The ceremony took place in the mountains, above Guanajuato, about 2500m above sea level. We were fortunate, the sky was clear, the stars were amazing. They all joined up an hour or so into the experience : it became obvious they were all linked, like the branches of a tree. By smaller stars, constellation : the “bigger” brighter ones weren’t any different than the ones “behind” & less bright, everything was joined up together, all of these stars were of the same, brightness was irrelevant. The big embracing mother of a tree next to the stars proved a reliable source of inspiration, i am sure.
Lying down inside my sleeping bag, with the wind travelling right through it straight at me, i engaged in a battle against cold for hours. Why didn’t i bring more blankets ?!? A plastic cover of some sort ?! Oh hell this is going to be a long night. We arrived around 18.30 and we drank 2 hours behind schedule, at 23.07. By 3 or 4am i was starting to imagine myself making my way back to the car and back home : after all, my warm comfy bed full of blankets was just a 5 minute drive down the hill.
After a few hours it became evident i wasn’t going to be offered a second dose, no one was. Not consistent with what i had been told, not promised. I was hoping for it, if not expecting it. How these other guys could be so out of their minds on just one silly dose hours ago was beyond me. After a few hours i crawled out of my cocoon and stood by the fire with some other folks, which was nice & warm on one side while the other side of me got cold. Then i’d switch. This one guy was staring at the stars and repeating over & over a-bloody-gain (in Spanish) ‘wow! how cool!’, ‘the stars!’, ‘going back & forth in time’, ‘so cool!’…i wanted him to shut the fuck up. I still do. I’ll let you guess my reasons. This was bullshit! No effects, apart from that weird star stuff, and now i’m stuck here till this thing ends at 9am ! FUCK ME !
When the ceremony fiiinaaallllyyy ended, the master of ceremony & the other shamanic types hugged each & every one of us. I was last in line and when he arrived to hug me i could really feel he wasn’t doing it out of pleasure. He seemed disappointed with me. Later on he & the other Huichols were talking and he was crying. I felt it had something to do with me but probably didn’t, heck the world doesn’t revolve around you, Yann ! Jesus, what was i thinking.

Just give me the bleeding cactus, mate, and let’s skip all the dancing around the fire and the feathers & fancy dress. I will try Peyote again. What happened here is that i realized it was the same family as Ayahuasca : the same vibrational feeling in my veins, the same feeling it is doing me good, working its way through me. The same “better” feeling the next day. More peace, stronger resolutions, feeling your conscience slowly elevate one step further. A step further on the road i have chosen. Mushrooms, San Pedro and who knows what else are just around the corner. I am seeking out a provider of Ayahuasca, i am pretty sure i will grow my own mushrooms at some point, and i am going to ask around about a cactus or two. A greenhouse might not be too far away.
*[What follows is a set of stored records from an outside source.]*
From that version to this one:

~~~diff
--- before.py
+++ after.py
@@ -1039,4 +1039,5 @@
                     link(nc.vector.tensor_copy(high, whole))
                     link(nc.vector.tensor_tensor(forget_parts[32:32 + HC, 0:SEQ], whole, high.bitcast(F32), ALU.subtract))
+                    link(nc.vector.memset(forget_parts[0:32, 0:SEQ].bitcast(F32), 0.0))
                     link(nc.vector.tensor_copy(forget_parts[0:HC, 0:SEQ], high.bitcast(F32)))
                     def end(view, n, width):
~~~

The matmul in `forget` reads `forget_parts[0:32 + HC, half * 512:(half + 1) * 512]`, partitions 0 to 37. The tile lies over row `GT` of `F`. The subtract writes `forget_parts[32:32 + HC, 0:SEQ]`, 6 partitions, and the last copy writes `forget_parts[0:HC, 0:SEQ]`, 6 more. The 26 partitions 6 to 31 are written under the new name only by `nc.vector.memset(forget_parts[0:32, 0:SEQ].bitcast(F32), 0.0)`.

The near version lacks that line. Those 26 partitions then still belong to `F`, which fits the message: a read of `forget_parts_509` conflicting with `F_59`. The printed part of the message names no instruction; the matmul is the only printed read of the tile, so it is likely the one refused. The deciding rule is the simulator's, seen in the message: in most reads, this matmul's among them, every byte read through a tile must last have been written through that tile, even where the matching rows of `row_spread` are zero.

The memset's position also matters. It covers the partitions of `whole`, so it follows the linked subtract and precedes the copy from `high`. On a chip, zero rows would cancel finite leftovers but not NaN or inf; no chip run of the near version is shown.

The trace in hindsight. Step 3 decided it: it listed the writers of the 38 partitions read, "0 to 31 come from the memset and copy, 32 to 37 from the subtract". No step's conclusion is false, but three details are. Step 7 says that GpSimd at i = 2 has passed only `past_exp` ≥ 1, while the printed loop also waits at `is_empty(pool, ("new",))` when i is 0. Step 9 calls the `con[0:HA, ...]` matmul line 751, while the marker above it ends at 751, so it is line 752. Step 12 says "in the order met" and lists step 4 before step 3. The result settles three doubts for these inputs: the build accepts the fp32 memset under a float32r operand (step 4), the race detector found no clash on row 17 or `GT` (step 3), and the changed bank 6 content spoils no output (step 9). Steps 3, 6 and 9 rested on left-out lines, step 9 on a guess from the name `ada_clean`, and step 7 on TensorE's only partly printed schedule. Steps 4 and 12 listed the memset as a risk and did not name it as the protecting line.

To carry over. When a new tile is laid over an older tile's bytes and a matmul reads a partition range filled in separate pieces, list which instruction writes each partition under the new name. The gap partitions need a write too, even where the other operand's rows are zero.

This is one weird experience. If i signed up for it i must have been out of my mind. What is the point of all those sperms who don’t make it, i wonder. How the hell did i get through that, and why did i want it so bad? We are all winners here. We won that battle before we even grew a brain.
Oh, Peyote is a male spirit, i have been told. Ayahuasca is feminine. I can’t really confirm that yet but i will let you know if i find out.

Price : 400 Pesos, plus 45 Pesos to camp in the national park.
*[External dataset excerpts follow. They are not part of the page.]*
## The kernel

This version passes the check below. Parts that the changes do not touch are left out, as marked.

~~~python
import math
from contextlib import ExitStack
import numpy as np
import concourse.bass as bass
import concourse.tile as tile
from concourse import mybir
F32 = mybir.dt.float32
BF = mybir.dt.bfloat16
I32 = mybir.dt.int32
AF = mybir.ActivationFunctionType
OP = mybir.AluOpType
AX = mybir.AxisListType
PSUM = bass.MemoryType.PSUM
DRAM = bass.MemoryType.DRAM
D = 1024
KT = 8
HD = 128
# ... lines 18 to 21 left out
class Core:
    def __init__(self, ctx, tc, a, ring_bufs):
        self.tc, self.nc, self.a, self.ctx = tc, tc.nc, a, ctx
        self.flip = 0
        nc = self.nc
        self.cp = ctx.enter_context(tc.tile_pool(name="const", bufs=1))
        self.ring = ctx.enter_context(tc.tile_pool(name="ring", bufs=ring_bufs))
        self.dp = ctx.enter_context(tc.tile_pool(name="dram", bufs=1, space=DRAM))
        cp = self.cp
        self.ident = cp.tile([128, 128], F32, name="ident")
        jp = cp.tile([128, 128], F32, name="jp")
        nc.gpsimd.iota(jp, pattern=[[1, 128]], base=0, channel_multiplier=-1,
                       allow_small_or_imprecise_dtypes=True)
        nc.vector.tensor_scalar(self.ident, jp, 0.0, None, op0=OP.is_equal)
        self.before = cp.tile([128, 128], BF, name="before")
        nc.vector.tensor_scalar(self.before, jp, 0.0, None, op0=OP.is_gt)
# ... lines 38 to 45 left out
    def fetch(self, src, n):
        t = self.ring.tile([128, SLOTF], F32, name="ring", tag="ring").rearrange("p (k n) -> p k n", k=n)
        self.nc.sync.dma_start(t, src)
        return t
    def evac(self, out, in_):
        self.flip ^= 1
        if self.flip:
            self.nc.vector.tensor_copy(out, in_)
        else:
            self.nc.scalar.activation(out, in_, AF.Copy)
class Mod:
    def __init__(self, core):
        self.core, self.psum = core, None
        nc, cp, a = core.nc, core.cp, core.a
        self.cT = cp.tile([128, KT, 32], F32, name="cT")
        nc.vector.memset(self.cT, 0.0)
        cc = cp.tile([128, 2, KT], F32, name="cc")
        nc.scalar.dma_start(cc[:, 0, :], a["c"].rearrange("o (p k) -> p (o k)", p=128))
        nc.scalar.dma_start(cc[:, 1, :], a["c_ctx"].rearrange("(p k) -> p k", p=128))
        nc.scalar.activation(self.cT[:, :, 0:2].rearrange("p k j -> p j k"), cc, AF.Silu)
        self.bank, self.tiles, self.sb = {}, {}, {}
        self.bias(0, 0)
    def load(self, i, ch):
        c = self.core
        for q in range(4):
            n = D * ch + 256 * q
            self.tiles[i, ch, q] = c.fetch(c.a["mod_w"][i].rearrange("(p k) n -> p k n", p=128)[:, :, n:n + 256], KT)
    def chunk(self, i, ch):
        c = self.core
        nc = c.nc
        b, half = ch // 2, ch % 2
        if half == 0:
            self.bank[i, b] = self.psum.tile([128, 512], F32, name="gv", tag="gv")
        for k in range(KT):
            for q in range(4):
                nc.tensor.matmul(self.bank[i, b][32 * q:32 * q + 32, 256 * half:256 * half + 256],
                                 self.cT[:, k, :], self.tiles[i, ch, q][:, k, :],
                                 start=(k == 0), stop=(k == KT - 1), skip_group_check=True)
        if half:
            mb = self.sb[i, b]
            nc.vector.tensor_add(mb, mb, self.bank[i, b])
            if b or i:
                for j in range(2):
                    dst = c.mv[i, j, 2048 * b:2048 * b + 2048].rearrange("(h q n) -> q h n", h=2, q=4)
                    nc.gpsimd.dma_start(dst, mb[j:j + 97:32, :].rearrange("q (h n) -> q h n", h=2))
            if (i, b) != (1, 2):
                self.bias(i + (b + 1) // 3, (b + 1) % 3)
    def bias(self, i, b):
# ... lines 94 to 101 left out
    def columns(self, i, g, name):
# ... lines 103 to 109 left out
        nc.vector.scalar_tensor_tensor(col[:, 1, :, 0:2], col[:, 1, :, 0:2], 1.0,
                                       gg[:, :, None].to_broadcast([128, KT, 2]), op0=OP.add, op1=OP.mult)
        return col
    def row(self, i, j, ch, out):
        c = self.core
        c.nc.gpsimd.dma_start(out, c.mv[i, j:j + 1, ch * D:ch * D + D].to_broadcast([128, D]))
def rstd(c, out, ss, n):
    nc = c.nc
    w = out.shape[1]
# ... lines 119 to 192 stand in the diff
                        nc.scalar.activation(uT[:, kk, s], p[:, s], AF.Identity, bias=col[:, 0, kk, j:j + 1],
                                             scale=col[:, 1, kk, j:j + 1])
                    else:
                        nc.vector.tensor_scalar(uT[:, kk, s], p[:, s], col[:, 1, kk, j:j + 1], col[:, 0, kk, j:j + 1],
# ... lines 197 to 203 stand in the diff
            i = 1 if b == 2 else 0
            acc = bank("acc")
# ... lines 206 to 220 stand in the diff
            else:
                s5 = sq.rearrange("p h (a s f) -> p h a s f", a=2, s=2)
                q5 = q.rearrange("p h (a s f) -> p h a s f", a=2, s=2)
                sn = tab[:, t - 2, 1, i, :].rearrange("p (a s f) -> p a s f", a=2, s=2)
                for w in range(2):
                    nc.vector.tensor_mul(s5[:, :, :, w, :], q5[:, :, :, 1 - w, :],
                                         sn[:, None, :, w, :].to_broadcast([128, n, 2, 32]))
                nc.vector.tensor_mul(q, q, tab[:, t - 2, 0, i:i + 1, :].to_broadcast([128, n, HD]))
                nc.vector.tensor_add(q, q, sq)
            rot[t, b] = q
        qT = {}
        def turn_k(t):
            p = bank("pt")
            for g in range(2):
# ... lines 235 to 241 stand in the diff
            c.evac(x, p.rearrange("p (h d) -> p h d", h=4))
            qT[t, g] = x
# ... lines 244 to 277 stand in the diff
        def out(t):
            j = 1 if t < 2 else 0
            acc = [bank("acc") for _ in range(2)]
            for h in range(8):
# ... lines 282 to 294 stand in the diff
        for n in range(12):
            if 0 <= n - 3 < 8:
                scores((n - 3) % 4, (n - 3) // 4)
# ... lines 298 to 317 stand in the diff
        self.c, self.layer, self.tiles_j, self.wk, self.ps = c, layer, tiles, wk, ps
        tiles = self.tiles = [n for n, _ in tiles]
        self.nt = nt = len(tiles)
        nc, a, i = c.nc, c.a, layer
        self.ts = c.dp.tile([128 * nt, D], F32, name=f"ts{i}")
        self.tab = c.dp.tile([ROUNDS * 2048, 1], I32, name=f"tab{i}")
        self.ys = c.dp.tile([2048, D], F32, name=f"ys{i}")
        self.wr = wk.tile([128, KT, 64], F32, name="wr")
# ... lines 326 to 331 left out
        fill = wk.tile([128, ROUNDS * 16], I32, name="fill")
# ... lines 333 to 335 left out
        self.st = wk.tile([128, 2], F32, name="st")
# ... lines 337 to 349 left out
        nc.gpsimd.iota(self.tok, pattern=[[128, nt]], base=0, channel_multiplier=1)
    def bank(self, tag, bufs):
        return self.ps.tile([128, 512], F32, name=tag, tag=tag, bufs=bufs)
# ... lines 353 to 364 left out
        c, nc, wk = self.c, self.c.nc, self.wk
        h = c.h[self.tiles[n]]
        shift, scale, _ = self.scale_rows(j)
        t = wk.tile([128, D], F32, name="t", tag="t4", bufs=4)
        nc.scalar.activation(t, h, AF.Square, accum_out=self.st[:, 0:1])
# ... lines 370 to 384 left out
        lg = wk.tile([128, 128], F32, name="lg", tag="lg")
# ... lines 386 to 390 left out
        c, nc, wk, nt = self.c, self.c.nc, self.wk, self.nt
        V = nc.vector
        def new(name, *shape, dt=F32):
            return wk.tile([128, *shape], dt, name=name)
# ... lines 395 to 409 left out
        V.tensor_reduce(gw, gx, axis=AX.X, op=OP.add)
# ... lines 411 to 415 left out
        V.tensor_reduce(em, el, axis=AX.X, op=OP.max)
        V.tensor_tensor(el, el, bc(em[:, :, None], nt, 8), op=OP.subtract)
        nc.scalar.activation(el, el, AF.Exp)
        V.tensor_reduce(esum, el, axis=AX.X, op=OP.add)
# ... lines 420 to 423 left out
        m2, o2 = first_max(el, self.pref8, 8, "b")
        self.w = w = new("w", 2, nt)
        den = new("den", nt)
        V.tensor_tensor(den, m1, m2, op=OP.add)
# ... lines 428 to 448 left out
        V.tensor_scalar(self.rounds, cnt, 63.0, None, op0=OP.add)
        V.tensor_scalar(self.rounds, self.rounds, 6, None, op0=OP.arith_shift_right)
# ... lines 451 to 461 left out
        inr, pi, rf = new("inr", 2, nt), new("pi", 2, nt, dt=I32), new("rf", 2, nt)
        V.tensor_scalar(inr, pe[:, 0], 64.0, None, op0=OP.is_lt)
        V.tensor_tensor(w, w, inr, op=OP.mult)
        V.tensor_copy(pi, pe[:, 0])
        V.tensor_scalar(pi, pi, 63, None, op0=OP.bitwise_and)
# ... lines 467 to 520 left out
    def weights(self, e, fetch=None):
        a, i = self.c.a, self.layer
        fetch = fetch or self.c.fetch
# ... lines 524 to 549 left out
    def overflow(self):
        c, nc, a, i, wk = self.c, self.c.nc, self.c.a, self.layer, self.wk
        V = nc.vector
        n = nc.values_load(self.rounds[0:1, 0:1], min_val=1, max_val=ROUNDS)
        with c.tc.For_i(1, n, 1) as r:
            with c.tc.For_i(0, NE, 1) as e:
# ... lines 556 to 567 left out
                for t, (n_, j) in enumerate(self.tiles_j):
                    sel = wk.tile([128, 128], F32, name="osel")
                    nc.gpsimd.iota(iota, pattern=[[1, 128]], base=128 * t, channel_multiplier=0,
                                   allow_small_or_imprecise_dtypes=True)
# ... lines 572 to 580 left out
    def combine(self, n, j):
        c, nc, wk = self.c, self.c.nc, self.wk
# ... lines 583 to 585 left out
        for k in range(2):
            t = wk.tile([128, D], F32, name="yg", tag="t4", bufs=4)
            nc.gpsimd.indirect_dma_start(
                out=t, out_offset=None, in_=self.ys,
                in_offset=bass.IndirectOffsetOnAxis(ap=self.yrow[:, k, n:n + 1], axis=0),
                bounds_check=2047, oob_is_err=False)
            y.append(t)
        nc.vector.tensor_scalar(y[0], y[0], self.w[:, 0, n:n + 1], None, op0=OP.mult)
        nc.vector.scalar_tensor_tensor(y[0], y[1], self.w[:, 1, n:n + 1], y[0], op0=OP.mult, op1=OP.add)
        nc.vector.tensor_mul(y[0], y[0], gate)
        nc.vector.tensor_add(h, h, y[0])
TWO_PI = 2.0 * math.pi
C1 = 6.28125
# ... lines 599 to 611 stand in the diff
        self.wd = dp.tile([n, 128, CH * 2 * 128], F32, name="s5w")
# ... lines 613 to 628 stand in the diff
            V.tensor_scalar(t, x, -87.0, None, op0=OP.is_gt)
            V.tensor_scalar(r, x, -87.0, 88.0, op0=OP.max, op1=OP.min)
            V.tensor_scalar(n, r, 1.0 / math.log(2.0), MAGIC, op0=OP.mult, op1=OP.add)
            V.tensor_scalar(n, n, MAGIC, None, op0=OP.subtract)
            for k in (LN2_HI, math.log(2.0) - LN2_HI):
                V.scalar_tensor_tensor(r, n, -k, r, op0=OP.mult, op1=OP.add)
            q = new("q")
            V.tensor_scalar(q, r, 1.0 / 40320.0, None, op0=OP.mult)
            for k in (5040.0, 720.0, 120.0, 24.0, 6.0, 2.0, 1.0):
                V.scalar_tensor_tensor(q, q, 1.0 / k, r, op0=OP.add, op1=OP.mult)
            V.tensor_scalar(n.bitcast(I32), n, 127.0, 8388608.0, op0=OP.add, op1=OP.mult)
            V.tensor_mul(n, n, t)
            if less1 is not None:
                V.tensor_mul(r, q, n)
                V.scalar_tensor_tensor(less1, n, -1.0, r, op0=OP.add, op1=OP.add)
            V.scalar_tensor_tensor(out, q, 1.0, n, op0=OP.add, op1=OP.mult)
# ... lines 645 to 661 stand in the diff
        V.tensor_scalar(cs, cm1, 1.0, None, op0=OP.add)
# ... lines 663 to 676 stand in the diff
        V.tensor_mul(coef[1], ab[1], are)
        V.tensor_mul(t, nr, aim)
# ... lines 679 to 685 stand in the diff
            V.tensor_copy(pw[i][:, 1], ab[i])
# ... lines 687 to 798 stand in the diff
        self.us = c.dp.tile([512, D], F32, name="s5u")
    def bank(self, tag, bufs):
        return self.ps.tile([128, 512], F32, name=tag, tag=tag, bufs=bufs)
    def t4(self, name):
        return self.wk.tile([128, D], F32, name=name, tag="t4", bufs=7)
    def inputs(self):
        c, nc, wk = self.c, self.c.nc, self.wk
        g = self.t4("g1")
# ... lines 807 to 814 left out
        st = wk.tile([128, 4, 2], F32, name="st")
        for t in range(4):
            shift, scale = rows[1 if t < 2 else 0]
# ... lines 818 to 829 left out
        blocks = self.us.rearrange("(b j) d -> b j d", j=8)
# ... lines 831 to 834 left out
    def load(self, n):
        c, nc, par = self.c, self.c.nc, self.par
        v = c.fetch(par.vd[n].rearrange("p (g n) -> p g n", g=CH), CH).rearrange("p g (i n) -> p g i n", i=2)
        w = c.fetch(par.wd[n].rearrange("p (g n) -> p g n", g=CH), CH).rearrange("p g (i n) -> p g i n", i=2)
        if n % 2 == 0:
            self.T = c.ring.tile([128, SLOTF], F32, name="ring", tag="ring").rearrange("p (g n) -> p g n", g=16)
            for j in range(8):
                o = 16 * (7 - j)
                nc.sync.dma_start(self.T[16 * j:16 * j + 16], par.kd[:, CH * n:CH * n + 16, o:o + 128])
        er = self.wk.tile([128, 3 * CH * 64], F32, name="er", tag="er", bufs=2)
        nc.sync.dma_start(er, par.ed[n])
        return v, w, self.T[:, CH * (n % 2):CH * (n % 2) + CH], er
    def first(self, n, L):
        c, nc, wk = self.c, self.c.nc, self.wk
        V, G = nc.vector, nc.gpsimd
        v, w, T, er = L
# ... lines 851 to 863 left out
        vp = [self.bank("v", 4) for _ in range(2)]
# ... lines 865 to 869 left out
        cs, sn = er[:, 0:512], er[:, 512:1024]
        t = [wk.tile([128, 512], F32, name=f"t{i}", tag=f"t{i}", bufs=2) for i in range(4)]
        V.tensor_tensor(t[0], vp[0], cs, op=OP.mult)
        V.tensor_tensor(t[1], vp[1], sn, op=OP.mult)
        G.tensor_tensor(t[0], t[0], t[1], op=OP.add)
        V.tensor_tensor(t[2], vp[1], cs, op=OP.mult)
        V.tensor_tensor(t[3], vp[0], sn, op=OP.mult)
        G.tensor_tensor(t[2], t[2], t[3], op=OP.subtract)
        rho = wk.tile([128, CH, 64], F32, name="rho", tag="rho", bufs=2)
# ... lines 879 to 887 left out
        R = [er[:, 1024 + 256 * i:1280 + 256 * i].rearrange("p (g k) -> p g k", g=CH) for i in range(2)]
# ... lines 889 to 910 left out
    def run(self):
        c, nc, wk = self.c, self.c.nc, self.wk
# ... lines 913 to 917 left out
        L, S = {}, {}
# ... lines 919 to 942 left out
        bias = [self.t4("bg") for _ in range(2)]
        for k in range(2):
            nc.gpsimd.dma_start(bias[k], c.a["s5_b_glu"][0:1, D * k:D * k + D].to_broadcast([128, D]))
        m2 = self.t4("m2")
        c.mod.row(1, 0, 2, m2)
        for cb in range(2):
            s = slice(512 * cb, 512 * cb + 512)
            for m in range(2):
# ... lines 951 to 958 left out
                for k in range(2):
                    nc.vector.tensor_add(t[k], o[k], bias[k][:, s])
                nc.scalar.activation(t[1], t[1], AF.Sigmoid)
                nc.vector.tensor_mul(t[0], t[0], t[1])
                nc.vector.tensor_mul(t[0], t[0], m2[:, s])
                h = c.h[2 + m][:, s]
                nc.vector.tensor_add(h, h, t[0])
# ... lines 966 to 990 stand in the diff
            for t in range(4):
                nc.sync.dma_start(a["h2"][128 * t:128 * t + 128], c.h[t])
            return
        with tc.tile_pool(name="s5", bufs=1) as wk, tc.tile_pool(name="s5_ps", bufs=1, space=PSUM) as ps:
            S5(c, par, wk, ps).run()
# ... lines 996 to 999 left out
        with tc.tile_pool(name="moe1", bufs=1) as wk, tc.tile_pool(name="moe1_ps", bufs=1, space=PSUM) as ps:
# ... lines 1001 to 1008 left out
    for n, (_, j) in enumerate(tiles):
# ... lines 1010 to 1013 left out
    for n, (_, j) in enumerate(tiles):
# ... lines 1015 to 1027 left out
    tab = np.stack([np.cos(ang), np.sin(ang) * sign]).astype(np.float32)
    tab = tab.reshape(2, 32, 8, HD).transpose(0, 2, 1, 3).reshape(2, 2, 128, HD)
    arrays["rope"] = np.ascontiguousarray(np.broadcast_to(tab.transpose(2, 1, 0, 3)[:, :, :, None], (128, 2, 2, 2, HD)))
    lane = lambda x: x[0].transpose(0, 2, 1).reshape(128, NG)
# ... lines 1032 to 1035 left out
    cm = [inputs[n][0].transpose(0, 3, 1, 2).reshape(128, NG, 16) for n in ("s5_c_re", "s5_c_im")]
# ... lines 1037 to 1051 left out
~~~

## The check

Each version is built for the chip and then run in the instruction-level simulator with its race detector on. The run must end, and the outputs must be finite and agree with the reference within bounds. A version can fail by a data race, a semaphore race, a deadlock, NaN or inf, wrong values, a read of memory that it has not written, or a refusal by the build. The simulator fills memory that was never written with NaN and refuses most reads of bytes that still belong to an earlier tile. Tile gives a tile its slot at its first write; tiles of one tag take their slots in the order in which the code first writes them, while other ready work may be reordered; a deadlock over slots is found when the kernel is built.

* ‘[…] every one who is seriously engaged in the pursuit of science becomes convinced that the laws of nature manifest the existence of a spirit vastly superior to that of men, and one in the face of which we with our modest powers must feel humble. The pursuit of science leads therefore to a religious feeling of a special kind, which differs essentially from the religiosity of more naive people.’ Albert Einstein, in a letter to a student, 1936.
‘All matter originates and exists only by virtue of a force… We must assume behind this force the existence of a conscious and intelligent Mind. This Mind is the matrix of all matter’. Max Planck, the father of quantum physics.